Demand-supply mismatch

Qatar is facing a demand-supply mismatch in the hospitality industry in the run up to the 2022 World Cup. The country saw the opening of three new properties in the first half of 2017, adding 1,244 new rooms and bringing the total number of rooms available in Qatar to 24,460 across 123 properties, according to hospitality consultancy firm STR.

STR’s July pipeline database shows eight hotel projects in Qatar set to open by the end of 2017. “These additional 1,669 rooms represent a 6.8 percent growth on top of the country’s existing supply,” an STR analyst said in an email to Thomson Reuters Projects.

Qatar’s hotel sector is expected to see continuous development in tourism infrastructure, with additional hotels and serviced apartments as the country gears up for the 2022 World Cup.

A number of hotel and retail projects are being developed across the country, with Lusail seeing increased activity of late. “Place Vendôme mall, for instance, is expected to house two five-star hotels from Marriott as well as serviced apartments, and the latest offering by Langham Hospitality Group can be seen taking shape,” Anurag Gupta, director and head of real estate advisory at KPMG Qatar, said in an email to Thomson Reuters Projects.
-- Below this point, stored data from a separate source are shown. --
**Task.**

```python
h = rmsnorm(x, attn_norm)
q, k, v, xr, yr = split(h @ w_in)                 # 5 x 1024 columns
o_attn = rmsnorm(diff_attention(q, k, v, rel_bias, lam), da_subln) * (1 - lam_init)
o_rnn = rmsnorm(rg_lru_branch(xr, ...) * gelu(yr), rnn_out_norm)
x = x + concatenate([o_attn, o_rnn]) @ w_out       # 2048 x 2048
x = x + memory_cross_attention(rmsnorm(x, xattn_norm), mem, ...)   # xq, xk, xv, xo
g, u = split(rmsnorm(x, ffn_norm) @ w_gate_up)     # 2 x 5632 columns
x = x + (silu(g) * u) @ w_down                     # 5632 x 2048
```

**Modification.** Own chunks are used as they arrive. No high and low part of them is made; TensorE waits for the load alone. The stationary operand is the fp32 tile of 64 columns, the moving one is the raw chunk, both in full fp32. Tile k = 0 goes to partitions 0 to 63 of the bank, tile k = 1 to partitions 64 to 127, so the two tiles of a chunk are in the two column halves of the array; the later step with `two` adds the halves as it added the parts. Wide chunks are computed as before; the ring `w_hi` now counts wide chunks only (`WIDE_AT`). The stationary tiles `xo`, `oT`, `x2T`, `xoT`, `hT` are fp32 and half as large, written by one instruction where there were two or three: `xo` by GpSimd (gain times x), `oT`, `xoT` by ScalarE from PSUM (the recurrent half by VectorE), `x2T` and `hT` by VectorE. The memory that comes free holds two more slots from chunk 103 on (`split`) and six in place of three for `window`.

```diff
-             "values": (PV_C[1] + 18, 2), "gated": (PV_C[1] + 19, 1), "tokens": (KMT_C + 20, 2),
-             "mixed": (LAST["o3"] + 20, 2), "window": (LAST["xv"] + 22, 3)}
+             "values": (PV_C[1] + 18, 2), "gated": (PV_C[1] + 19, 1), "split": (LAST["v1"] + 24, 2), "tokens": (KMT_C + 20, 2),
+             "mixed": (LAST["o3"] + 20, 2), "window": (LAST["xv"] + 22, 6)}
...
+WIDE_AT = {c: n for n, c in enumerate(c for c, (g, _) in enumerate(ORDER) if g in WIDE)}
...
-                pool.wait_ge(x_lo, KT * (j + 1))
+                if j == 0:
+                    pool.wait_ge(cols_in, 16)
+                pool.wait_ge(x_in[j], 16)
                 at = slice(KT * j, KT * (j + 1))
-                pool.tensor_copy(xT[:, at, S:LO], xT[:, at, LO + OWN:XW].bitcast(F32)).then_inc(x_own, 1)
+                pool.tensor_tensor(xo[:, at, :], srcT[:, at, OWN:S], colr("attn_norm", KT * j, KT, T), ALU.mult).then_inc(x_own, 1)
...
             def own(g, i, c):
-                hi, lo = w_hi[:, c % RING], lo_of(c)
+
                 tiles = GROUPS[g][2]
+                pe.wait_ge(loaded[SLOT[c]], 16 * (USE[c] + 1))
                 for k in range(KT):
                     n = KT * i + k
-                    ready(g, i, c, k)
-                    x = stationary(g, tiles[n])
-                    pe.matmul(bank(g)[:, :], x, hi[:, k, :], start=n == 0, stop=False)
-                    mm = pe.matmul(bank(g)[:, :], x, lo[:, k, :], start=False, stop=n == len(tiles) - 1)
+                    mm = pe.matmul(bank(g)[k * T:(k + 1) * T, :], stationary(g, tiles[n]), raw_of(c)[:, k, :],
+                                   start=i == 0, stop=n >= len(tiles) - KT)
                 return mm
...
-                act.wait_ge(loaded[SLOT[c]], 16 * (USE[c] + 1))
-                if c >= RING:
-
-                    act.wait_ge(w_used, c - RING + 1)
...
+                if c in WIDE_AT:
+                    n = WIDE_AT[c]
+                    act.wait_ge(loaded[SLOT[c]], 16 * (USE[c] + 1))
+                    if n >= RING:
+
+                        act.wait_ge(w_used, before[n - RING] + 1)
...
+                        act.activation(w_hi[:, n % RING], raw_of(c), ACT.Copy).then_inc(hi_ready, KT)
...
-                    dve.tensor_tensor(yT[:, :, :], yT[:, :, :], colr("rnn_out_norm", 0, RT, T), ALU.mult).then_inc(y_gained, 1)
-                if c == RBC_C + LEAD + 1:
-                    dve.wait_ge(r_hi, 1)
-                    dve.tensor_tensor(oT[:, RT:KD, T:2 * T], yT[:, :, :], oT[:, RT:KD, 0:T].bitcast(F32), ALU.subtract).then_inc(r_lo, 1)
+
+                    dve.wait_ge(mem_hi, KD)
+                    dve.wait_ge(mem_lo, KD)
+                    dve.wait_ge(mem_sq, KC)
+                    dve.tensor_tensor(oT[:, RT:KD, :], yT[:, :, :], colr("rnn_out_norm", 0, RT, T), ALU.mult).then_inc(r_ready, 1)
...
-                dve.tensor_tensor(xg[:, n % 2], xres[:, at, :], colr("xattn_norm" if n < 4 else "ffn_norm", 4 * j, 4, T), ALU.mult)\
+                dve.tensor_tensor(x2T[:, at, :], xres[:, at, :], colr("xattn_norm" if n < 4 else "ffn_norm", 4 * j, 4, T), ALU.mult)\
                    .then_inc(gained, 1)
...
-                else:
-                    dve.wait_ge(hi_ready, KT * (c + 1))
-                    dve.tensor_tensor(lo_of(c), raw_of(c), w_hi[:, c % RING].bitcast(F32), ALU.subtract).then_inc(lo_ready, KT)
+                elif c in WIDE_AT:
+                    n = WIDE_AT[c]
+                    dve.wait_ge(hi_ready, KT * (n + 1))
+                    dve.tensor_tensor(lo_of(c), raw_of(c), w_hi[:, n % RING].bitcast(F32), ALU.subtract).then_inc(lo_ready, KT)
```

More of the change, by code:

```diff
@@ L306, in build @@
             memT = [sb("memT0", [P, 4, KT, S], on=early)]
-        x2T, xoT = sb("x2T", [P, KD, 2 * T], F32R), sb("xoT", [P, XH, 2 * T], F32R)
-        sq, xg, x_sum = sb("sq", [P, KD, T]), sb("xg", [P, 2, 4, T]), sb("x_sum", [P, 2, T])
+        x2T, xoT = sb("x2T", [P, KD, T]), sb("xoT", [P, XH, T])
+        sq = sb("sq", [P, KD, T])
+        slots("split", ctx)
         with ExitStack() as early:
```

“Other developments include The Mondrian Hotel, a luxury five-star property in central Doha, expected to open in H2 2017 or Q1 2018; and Centara Grand in West Bay, which is almost ready and is expected to hit the market soon,” he said.
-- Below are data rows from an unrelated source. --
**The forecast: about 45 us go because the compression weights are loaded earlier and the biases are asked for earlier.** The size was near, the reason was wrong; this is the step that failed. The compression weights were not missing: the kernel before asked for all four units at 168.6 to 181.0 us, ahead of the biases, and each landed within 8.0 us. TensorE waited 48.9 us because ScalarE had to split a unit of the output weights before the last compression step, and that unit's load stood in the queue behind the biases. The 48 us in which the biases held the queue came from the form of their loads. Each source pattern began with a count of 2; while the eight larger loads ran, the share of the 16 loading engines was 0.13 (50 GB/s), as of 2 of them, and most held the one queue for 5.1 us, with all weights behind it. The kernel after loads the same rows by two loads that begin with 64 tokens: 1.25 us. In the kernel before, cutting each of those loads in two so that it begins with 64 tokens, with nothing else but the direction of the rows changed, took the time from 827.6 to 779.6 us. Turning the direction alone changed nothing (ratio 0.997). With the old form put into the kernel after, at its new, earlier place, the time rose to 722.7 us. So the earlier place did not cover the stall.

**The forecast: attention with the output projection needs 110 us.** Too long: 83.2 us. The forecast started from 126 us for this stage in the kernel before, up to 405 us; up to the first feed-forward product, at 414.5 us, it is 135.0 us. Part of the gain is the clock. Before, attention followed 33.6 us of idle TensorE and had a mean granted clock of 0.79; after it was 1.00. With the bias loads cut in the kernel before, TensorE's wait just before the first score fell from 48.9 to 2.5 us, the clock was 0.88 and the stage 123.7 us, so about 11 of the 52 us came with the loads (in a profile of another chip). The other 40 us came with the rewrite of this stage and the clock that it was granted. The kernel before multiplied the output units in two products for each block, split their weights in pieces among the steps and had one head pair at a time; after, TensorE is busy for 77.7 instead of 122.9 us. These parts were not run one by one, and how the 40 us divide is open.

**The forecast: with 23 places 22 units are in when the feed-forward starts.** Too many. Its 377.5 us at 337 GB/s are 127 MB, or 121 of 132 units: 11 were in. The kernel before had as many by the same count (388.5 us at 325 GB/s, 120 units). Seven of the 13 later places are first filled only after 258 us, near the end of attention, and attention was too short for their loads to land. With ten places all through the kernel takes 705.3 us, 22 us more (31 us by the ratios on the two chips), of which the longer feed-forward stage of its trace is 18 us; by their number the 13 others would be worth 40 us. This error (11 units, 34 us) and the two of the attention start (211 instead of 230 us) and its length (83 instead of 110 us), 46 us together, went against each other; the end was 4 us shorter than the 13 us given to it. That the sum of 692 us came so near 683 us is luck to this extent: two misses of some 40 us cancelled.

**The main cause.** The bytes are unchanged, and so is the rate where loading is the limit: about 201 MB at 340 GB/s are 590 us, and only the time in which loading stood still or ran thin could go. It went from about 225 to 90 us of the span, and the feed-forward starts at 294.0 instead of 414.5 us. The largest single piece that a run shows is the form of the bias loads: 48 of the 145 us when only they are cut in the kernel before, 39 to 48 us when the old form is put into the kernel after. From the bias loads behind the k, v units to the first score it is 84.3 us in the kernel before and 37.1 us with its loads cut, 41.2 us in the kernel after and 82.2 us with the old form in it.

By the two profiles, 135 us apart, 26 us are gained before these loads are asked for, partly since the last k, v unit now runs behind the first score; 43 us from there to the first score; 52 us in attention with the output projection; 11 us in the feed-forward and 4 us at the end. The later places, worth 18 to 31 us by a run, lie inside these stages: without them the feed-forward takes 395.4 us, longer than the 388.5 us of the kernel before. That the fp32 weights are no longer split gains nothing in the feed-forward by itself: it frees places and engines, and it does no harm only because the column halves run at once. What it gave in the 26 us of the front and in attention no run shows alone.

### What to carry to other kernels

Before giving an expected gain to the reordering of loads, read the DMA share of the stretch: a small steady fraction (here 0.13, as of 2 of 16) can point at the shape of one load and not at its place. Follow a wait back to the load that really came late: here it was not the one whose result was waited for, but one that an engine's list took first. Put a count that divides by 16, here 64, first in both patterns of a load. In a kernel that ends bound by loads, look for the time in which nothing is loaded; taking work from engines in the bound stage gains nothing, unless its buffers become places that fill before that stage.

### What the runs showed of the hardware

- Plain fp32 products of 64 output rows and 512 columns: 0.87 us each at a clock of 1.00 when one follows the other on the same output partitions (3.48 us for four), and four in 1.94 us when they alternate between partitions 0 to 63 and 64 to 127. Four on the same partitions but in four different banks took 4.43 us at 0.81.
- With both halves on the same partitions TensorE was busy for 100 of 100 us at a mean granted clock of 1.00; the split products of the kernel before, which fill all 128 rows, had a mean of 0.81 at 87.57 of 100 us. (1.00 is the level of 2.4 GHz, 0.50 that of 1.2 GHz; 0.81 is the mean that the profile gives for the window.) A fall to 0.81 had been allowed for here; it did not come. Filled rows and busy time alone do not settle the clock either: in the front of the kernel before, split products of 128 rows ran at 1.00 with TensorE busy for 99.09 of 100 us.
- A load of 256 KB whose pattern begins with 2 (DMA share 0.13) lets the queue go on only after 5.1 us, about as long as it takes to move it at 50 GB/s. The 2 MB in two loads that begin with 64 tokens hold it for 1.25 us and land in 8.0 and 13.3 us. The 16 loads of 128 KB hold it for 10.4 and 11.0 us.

Overall, Qatar is expected to receive about 1,000 keys in the five-star category by Q4 2017.

The QTA report acknowledged that the sluggish performance seen in the first half of the year is largely “a result of accommodation supply growth outpacing that of demand as preparations are made for the World Cup in 2022”.
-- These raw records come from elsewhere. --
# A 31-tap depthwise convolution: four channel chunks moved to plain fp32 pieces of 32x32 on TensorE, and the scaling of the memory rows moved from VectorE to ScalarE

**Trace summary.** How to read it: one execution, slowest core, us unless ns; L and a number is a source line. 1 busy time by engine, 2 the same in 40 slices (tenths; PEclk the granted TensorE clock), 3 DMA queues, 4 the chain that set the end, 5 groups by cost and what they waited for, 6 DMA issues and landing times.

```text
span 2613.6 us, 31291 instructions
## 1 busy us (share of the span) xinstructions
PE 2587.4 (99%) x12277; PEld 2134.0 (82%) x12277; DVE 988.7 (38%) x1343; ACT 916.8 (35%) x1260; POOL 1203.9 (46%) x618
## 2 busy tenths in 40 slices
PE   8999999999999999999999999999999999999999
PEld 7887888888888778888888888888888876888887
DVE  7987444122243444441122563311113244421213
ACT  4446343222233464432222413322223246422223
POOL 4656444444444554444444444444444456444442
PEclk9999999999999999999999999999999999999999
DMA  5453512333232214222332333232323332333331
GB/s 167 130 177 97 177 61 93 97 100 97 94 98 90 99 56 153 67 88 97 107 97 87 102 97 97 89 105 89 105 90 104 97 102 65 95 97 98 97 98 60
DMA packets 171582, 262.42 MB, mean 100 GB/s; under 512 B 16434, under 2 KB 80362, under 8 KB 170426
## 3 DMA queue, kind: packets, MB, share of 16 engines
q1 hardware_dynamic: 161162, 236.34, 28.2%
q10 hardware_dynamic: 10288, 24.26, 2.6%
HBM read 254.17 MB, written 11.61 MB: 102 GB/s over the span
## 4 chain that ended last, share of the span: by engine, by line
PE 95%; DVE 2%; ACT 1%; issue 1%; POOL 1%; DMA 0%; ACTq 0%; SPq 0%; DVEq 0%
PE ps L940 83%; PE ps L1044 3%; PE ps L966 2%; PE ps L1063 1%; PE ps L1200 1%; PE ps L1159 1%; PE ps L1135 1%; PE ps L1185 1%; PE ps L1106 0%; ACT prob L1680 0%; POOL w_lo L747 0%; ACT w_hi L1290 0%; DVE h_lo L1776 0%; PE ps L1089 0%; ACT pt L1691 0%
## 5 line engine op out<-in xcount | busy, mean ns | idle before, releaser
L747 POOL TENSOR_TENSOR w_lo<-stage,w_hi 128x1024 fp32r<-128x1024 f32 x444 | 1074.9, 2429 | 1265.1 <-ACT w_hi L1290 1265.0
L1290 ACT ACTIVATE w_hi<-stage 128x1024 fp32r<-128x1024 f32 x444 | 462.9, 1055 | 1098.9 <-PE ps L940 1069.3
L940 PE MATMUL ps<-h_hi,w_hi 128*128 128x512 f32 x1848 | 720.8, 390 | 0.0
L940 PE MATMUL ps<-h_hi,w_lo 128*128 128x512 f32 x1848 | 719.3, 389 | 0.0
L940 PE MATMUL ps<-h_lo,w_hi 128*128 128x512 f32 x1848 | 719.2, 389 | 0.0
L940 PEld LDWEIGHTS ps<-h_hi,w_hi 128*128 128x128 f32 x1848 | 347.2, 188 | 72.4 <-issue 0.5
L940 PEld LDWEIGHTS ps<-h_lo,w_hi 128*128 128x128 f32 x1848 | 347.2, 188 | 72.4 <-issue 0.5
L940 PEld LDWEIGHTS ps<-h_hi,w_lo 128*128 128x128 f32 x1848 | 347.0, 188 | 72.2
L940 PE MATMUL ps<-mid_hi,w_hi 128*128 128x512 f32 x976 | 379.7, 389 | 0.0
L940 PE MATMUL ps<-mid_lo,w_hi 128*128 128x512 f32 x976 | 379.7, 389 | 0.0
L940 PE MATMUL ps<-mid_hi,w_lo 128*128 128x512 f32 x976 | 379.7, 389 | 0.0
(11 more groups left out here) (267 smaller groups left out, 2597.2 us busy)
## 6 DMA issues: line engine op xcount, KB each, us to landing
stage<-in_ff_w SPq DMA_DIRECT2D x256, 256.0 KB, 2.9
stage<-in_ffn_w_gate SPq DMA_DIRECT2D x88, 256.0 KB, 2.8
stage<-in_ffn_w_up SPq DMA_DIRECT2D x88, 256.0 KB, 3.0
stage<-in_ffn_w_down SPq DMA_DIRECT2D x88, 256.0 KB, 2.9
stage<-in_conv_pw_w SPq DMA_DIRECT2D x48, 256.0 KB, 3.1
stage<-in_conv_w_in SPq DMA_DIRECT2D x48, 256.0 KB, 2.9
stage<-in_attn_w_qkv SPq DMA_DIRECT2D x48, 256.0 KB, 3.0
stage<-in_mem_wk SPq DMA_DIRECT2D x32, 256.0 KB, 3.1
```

“The diplomatic dispute and subsequent lower room demand beginning in June also impacted performance,” it added.

This year to date, the STR analyst said, Qatar’s hotel supply (rooms available) has been growing at a faster rate than demand (rooms sold), which has impacted the market’s performance.

However, to measure the actual impact of the diplomatic crisis on Qatar’s hospitality sector, one has to wait till the end of this year or beginning of next year when the sector enters the high tourism season, an industry source who wished to remain anonymous told Thomson Reuters Projects.

Weakening performance

Hotels in Qatar have been operating on around 50 percent occupancy during the past three months, with June being the weakest as occupancy dropped to 43 percent, representing a 10 percent decline against the past year, according to STR.

Preliminary figures showed that July and August had recorded occupancy of 49 percent and 50.1 percent respectively, a decline of 8.4 percent and 10.6 percent respectively against the corresponding months in 2016.

Although hotels have managed to maintain their average daily rates (ADR) at $114 in June, $128 in July, and $121 in August, with minimal decline from the last year, their revenue per available room (RevPAR) got hit with over 10 percent year-on-year decline.

With summer being a non-peak season for the region, the industry data suggests that the numbers are pretty much similar for all the other key hospitality markets, such as the United Arab Emirates, Oman, Saudi Arabia, Bahrain and Kuwait.

“Across the Middle East, RevPAR is down 6.2 percent in the first seven months of 2017 over the corresponding period in 2016. With low oil prices and strong hotel supply growth in several key markets, the region’s performance is on a downward trend, and it will take some time for demand to catch up,” said the analyst at STR.